Inevitably, the 2005 Congress will involve re-examining policies from the first NCC, especially the issue of Malaysian identity and Malay culture. Is this issue still relevant in the wake of others, namely globalization and postmodernism? What might be a new platform for rethinking and reconceptualizing arts and culture in Malaysia? Unlike the NCC of 1971, which was galvanized by the events of May 13, 1969, the Congress in 2005 operates without such an urgent mandate for national unity. If so, what then is its agenda?

Fathi kicked off this first seminar with a theoretically rigorous working paper about the relationship between culture and power, based on his observations of the Indonesian scene. According to Fathi, all arts practitioners need to be aware of their embeddedness within their socio-historical contexts and cultural milieu. Aesthetic appetites are not simply culled from idiosyncratic posturing and inner desires but are largely the products of our socialization and acculturation processes. Thus, the cliché that no man is an island is not without its layers of truth.

Drawing from semiotics, linguistics and cultural studies, Fathi’s observations are not new; intellectual giants such as Jurgen Habermas, Michel Foucault and Pierre Bourdieu, among many others, have written and debated similar issues with greater philosophical complexity and theoretical insight. What is certainly unique about Fathi’s paper is, however, his ability to access ideas that are crucial to our cultural compass and to examine them with unusual critical rigour.

Without fear and with remarkable candour, he challenged the rapid depoliticization of Malaysian civil society—art practitioners included—and the ease with which we have been co-opted into the present economic, religious, linguistic and social systems that limit our creativity. Fathi also admonished our intellectual stagnation: “We are 20 years behind the intellects of the world!” he raised his voice to a disbelieving audience.

It has often been touted that part of this mental malnutrition can be attributed to the dearth of newly released, influential texts translated into Bahasa Malaysia—contrast this with the proliferation of books from all spheres of thought translated into Bahasa Indonesia. This dearth can be further attributed to non-existent independent publishing houses, few independent bookstores and a stifling Printing and Publications Act.

Hasmi Hashim, a panel discussant, chastised arts practitioners’ over-reliance on the government and the crisis of ideas facing the creative community. Due to a lack of ideas being generated from within the artistic community, Hasmi claims that we then look to politicians and those with power for ideas instead. In Indonesia, leaders take their cue from the people and they steal ideas from artistes; in Malaysia, the reverse is true.
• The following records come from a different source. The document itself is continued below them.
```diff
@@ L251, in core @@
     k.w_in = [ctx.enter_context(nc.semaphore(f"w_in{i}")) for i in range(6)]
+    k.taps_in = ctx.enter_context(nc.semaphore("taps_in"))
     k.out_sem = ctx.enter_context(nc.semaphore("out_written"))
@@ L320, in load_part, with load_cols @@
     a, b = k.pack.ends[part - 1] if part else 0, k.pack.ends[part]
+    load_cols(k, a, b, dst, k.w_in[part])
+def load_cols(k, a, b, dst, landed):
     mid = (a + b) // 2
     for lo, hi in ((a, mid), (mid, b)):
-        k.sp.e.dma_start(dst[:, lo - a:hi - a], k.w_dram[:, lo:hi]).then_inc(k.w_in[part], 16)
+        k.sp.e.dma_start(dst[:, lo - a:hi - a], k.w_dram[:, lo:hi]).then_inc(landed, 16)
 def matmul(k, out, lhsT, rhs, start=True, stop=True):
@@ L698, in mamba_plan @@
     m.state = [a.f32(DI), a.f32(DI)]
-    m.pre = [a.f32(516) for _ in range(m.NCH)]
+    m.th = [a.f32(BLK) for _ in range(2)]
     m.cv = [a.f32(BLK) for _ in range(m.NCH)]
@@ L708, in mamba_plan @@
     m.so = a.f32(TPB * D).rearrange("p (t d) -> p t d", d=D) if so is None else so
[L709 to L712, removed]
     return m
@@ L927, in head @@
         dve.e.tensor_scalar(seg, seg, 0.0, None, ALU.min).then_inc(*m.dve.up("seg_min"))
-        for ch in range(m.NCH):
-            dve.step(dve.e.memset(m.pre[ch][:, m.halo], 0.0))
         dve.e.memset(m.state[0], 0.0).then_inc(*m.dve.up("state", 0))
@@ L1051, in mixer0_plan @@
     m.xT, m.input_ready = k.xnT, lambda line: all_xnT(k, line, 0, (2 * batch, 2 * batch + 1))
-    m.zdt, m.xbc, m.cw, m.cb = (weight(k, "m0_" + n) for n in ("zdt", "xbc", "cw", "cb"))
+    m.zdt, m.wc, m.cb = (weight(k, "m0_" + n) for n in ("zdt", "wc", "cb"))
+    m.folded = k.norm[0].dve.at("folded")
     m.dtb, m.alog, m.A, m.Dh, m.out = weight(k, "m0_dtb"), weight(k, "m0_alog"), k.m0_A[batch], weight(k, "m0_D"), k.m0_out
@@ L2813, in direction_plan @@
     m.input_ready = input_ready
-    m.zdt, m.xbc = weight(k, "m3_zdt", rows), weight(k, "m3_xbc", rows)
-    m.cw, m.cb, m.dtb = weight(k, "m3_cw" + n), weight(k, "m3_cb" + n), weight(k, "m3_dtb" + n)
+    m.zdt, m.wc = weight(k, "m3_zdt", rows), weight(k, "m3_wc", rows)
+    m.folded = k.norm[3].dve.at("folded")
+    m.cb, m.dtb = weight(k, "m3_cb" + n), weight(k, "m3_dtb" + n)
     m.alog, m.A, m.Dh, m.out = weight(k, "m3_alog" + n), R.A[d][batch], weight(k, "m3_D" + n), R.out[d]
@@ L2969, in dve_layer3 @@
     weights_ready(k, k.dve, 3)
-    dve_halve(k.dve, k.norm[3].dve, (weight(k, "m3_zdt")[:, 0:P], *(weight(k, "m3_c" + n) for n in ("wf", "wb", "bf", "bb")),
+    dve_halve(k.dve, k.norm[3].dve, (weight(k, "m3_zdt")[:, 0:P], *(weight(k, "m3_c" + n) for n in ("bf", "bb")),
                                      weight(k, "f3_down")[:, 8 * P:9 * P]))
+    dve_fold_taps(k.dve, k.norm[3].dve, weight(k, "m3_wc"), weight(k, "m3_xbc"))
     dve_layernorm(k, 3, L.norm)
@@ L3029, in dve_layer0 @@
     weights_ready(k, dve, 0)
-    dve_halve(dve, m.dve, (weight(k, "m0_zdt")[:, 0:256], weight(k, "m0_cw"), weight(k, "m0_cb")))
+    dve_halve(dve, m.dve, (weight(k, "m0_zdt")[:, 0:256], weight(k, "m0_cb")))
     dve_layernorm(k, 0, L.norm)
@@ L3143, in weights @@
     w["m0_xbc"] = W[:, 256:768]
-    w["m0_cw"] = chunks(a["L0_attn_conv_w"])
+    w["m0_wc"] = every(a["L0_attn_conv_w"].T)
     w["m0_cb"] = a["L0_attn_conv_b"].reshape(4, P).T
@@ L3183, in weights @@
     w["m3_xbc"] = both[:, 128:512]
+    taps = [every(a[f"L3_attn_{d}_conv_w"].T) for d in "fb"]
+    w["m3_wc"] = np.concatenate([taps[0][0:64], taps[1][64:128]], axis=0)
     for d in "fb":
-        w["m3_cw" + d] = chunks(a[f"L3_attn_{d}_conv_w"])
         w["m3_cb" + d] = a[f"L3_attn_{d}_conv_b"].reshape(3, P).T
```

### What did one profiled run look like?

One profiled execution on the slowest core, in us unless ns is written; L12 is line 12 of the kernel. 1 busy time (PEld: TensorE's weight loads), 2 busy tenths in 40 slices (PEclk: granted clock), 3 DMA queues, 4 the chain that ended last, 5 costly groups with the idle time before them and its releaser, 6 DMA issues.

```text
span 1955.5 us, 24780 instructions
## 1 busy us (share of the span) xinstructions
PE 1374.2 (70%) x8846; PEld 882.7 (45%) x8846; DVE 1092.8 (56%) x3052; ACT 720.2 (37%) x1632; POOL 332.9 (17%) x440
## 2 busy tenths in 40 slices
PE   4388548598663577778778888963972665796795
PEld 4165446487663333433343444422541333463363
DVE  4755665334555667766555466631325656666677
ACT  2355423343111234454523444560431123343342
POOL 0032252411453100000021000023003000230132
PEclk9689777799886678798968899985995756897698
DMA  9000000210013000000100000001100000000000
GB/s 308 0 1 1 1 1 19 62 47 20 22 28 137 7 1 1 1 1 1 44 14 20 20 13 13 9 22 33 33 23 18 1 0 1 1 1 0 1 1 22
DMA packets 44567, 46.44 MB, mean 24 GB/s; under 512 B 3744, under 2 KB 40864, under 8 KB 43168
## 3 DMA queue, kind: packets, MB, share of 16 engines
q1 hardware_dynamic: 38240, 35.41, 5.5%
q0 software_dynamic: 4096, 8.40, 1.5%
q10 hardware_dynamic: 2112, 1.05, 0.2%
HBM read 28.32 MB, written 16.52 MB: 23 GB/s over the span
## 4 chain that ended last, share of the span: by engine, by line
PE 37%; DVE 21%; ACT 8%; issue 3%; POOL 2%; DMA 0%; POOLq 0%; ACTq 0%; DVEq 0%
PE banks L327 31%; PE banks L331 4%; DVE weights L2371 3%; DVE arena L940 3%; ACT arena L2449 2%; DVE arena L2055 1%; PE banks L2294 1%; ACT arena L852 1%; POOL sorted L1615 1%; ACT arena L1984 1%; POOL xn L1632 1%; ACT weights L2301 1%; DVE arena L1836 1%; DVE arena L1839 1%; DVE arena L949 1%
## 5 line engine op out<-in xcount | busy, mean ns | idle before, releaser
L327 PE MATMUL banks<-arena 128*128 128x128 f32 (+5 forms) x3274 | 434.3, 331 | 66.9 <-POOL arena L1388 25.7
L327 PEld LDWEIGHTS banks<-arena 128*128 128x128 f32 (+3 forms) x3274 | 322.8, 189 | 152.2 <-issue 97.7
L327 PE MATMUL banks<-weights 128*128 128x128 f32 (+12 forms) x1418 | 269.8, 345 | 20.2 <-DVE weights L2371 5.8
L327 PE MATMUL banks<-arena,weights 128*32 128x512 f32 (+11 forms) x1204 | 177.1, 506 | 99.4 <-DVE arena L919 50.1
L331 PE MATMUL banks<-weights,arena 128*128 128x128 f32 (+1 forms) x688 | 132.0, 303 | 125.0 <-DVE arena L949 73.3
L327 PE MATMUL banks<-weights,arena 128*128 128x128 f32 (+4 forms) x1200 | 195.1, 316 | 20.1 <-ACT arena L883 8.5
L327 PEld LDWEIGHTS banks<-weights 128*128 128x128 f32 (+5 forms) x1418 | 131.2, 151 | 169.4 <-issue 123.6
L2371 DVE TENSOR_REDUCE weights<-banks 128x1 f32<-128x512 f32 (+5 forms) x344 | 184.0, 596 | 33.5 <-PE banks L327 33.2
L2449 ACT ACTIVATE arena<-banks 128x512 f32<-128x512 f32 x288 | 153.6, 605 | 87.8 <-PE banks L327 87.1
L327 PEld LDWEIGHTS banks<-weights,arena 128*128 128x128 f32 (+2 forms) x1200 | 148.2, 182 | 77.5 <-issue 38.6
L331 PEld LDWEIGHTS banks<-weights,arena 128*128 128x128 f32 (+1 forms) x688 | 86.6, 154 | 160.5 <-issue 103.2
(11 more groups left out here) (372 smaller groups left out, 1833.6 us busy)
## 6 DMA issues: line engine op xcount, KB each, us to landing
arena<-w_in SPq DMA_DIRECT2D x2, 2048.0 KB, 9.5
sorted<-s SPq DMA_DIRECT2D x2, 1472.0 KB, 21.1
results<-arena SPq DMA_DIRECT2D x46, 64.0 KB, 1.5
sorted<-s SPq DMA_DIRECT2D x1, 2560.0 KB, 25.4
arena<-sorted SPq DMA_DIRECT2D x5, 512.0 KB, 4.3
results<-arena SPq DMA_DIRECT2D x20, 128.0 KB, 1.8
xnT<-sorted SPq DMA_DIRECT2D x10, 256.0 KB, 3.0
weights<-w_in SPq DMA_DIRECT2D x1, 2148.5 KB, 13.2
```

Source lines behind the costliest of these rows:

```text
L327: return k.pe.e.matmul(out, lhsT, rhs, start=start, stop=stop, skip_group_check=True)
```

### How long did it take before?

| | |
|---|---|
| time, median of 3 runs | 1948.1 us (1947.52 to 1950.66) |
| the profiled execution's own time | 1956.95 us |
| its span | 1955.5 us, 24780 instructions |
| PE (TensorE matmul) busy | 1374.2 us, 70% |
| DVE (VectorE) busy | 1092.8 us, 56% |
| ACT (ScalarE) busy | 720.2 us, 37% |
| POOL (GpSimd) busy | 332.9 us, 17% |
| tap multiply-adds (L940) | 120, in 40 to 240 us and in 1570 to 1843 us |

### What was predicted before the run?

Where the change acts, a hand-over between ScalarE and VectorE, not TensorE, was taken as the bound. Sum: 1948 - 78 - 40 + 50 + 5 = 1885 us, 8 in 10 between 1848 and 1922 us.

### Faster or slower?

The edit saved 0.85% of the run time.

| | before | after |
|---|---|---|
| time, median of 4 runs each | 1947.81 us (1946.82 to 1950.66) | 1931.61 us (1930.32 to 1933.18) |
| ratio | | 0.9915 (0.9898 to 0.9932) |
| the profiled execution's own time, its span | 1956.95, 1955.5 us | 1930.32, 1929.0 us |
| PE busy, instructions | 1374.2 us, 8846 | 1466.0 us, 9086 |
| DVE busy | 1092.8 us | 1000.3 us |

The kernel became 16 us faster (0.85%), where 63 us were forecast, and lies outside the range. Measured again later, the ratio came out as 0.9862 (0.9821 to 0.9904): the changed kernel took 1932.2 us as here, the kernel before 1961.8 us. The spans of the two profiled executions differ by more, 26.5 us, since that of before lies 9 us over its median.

Hasmi elaborated that what Malaysian artistes lack is not only the public space within which to create and express but the freedom to think. Deprived of decades of freedom to think, we become incapable of thought; our capacity as creative people is an imagination of fear—we spend more time imagining our greatest fears than working to dispel it.
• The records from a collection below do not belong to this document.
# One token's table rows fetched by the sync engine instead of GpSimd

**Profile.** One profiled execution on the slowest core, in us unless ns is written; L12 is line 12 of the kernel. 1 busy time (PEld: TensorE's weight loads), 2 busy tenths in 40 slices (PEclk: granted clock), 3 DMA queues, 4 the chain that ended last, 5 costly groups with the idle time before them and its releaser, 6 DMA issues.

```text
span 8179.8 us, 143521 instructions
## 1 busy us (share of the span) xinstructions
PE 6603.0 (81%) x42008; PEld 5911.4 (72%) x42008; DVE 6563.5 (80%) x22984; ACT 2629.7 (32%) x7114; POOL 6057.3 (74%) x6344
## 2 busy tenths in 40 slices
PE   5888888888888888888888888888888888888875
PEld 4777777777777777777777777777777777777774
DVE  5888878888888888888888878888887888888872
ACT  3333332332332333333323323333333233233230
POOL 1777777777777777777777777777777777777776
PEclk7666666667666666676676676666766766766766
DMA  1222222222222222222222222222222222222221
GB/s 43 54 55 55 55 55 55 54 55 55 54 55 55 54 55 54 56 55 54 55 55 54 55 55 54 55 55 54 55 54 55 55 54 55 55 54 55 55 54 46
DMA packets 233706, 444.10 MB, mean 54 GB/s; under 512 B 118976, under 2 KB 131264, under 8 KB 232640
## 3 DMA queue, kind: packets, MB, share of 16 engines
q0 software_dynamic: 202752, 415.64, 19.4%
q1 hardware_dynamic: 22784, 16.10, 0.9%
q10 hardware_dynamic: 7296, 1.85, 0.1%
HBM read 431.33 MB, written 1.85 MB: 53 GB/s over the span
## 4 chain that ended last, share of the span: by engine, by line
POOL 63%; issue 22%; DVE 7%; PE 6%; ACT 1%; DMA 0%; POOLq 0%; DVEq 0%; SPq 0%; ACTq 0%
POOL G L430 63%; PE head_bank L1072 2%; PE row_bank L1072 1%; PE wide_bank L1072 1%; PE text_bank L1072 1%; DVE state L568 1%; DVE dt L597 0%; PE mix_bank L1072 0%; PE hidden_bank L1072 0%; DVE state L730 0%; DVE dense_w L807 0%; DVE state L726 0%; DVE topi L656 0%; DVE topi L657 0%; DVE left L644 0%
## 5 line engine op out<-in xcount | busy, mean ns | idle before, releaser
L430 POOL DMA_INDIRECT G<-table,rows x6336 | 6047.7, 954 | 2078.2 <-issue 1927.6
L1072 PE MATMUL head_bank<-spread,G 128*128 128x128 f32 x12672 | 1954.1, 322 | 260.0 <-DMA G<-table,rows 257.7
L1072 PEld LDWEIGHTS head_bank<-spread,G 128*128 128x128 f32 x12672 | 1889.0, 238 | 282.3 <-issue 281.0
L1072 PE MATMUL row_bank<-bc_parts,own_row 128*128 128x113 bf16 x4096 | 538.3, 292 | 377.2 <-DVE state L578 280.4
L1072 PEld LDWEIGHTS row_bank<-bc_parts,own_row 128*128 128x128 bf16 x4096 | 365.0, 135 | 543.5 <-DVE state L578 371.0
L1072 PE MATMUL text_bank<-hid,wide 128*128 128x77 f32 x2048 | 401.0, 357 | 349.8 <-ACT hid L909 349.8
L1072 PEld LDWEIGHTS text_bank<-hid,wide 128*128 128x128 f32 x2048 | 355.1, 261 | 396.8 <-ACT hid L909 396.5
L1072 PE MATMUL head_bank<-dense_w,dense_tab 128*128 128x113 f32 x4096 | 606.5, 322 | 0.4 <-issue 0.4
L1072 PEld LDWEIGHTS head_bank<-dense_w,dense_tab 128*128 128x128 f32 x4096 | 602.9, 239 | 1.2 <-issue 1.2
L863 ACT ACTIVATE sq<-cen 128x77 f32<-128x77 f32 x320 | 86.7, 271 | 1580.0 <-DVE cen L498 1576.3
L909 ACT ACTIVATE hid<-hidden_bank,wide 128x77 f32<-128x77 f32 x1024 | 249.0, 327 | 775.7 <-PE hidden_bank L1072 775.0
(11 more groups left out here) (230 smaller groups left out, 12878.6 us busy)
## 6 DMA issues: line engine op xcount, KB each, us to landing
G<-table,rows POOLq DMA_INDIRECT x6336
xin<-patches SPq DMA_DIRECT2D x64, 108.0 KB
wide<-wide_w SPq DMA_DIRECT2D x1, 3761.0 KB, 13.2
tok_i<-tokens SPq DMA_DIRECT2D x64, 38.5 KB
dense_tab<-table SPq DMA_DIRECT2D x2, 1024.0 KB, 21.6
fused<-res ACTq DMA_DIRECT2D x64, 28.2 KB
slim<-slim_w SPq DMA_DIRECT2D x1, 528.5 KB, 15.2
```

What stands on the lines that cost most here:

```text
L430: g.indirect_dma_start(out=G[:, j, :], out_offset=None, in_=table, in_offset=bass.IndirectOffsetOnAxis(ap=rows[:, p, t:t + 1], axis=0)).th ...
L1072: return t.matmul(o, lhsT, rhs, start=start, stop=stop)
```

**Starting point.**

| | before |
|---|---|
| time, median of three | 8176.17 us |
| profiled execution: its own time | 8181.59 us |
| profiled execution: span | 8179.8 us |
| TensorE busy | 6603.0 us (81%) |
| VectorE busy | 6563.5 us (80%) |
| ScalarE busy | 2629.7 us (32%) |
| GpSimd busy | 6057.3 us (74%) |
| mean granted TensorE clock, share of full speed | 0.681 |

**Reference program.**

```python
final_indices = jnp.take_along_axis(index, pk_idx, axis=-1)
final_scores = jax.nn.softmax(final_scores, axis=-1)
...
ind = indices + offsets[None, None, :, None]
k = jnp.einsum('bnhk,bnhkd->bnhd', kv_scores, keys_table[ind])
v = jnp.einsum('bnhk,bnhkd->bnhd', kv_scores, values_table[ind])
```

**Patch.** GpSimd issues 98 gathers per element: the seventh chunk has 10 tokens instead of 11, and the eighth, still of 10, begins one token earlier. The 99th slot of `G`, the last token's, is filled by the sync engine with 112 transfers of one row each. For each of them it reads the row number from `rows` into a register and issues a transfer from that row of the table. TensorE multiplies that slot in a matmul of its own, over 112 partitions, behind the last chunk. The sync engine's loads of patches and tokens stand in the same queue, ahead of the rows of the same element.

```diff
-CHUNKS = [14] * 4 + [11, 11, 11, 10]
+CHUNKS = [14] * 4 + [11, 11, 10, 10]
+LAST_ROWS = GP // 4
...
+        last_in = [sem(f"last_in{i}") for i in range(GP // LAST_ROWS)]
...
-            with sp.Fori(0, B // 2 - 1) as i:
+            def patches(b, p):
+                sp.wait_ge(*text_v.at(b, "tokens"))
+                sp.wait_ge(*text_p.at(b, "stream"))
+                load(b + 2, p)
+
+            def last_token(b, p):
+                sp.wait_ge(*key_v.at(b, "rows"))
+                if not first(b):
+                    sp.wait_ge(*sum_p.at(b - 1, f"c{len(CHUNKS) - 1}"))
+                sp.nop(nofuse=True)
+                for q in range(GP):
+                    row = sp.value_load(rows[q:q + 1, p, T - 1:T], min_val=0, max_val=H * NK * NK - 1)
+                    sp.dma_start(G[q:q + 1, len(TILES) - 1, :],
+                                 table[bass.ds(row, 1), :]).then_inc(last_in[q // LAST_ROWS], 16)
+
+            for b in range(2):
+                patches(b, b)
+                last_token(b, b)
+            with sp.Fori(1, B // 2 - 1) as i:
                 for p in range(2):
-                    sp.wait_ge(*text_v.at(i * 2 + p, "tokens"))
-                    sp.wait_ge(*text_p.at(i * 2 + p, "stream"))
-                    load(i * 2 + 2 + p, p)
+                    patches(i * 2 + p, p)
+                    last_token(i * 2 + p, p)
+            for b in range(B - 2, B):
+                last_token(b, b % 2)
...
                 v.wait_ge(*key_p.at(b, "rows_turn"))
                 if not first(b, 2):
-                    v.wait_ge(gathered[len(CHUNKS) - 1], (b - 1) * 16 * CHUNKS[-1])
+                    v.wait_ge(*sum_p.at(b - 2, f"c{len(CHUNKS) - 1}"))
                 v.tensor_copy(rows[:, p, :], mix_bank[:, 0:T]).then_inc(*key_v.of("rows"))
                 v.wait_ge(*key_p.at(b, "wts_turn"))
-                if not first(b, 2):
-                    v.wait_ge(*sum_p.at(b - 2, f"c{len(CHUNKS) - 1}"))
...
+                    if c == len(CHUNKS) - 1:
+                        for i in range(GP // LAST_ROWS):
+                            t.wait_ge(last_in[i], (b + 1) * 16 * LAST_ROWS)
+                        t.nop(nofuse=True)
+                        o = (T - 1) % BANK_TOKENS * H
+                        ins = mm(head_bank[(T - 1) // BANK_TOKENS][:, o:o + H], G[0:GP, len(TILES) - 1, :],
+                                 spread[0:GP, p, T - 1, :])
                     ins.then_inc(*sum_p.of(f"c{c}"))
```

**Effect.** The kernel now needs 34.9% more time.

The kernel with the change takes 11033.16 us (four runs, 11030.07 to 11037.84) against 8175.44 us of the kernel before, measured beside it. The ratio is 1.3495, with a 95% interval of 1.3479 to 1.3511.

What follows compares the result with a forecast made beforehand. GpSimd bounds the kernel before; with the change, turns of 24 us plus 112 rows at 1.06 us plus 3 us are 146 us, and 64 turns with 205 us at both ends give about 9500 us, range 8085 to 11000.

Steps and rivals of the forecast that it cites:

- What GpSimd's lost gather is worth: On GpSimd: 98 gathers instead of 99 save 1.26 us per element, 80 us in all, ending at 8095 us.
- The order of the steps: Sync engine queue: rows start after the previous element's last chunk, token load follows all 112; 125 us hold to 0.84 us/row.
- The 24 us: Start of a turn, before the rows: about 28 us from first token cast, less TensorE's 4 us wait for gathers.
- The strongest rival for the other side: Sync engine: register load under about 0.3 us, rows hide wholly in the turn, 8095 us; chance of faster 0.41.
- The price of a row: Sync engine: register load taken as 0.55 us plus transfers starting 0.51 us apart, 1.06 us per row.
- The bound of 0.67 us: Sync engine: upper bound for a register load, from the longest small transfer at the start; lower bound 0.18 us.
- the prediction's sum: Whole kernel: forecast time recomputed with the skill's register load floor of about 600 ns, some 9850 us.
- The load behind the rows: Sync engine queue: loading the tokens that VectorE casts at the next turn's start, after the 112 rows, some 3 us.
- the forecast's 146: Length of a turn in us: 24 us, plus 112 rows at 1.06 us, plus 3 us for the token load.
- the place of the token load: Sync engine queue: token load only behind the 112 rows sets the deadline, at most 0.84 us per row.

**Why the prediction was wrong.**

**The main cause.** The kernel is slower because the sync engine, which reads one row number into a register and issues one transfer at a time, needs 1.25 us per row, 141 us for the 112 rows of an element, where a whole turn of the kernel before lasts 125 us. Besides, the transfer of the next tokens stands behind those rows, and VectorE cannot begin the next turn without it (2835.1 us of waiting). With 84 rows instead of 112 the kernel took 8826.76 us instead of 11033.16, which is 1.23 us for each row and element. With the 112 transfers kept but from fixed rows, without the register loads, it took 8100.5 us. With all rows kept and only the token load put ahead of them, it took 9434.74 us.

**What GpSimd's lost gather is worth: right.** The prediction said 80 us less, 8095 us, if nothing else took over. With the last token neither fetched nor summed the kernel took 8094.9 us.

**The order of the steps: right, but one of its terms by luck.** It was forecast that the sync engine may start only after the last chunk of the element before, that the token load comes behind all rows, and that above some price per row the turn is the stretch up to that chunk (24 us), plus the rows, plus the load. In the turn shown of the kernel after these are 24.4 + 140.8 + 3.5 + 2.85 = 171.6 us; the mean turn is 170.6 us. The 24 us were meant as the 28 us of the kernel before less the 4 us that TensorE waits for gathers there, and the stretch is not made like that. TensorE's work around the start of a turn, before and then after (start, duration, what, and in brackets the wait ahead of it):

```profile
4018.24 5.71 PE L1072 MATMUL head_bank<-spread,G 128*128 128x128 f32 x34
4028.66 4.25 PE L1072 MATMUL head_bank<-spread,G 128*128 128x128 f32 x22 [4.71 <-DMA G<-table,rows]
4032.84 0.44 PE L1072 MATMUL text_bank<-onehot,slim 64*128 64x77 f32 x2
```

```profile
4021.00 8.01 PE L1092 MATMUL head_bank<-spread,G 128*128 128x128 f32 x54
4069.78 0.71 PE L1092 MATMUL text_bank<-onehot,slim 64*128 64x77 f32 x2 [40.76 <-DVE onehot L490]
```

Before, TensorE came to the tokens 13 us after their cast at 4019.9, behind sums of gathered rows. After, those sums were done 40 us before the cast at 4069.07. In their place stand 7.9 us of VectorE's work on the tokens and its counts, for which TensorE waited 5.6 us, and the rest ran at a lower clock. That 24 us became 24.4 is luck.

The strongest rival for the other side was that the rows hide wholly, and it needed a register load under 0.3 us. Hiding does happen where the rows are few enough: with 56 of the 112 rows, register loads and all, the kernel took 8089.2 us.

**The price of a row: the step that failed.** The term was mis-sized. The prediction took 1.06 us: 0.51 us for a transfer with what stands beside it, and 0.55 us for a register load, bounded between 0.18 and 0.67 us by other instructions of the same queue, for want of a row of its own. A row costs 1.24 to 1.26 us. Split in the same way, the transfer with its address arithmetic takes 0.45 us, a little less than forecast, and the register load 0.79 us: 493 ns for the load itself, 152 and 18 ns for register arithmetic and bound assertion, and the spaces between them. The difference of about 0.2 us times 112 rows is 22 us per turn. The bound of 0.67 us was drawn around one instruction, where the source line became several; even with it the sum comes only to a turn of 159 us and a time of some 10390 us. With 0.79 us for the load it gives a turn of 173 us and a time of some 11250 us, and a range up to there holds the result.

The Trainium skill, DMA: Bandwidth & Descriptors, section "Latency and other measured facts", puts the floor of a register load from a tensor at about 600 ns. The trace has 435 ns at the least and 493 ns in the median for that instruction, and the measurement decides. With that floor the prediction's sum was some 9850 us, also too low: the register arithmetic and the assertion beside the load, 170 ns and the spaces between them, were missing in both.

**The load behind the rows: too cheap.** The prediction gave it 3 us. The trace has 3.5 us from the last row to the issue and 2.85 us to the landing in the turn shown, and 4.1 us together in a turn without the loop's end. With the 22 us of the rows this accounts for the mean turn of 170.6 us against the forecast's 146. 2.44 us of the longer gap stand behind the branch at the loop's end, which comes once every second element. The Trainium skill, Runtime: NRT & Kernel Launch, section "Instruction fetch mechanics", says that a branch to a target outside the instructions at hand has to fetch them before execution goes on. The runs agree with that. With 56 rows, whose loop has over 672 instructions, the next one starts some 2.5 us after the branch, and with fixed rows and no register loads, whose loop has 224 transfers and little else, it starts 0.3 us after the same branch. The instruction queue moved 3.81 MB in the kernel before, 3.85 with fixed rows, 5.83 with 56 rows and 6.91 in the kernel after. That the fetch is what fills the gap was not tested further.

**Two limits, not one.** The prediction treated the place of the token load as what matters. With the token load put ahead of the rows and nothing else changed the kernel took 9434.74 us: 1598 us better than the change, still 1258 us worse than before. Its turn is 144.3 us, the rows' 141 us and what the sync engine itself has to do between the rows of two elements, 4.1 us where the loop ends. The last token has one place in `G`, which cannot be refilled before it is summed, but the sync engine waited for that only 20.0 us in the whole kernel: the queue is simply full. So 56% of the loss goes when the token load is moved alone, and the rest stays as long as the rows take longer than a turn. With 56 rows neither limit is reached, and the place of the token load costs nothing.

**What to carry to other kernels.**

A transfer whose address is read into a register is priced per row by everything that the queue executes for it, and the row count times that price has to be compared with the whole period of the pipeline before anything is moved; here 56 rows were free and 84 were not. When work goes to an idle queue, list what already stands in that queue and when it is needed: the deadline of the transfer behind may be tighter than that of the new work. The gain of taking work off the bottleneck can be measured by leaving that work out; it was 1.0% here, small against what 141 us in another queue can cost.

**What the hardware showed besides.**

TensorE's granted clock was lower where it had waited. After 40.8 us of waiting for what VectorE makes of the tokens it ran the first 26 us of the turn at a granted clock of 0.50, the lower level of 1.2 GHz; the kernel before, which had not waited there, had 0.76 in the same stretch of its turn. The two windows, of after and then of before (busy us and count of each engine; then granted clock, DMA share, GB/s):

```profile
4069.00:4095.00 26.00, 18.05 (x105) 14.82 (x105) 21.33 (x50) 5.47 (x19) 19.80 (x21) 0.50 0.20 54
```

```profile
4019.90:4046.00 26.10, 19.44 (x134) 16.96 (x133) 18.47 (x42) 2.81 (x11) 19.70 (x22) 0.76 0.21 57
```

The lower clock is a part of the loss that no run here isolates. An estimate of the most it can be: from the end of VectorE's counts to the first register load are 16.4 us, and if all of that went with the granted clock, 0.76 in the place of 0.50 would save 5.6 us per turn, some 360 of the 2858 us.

A point that was raised more than once was the artistic community’s tendency to genuflect at the altar of religion. Due to Malay-Islamic hegemony, the ideology of moralism has become static and incontestable. Fearful of social backlash and buckling under the pressures of conformity, artists yield to moral dictates, regardless of their untenability.

As Fathi notes in a later interview, “The tendency to conform is dangerous because artists are historically individualistic. They contest the dominant paradigm.” In his view, because “ideas are not considered the dynamo for our cultural make-up,” we live in a culture that is uniformly and politically shaped. “Our culture has become monolithic, not diverse,” he concludes.

Dinsman, the foremost Malay absurdist playwright-director of the 70s, was not a presenter at the seminar but was present in the audience, listening intently to the proceedings. At some point during the question and answer session, he eloquently proclaimed that “artists have power as well. The power lies within us to create. We are powerful if we know how to birth the power within us. The question lies with us; our limits are only dictated by our creativity and our knowledge.”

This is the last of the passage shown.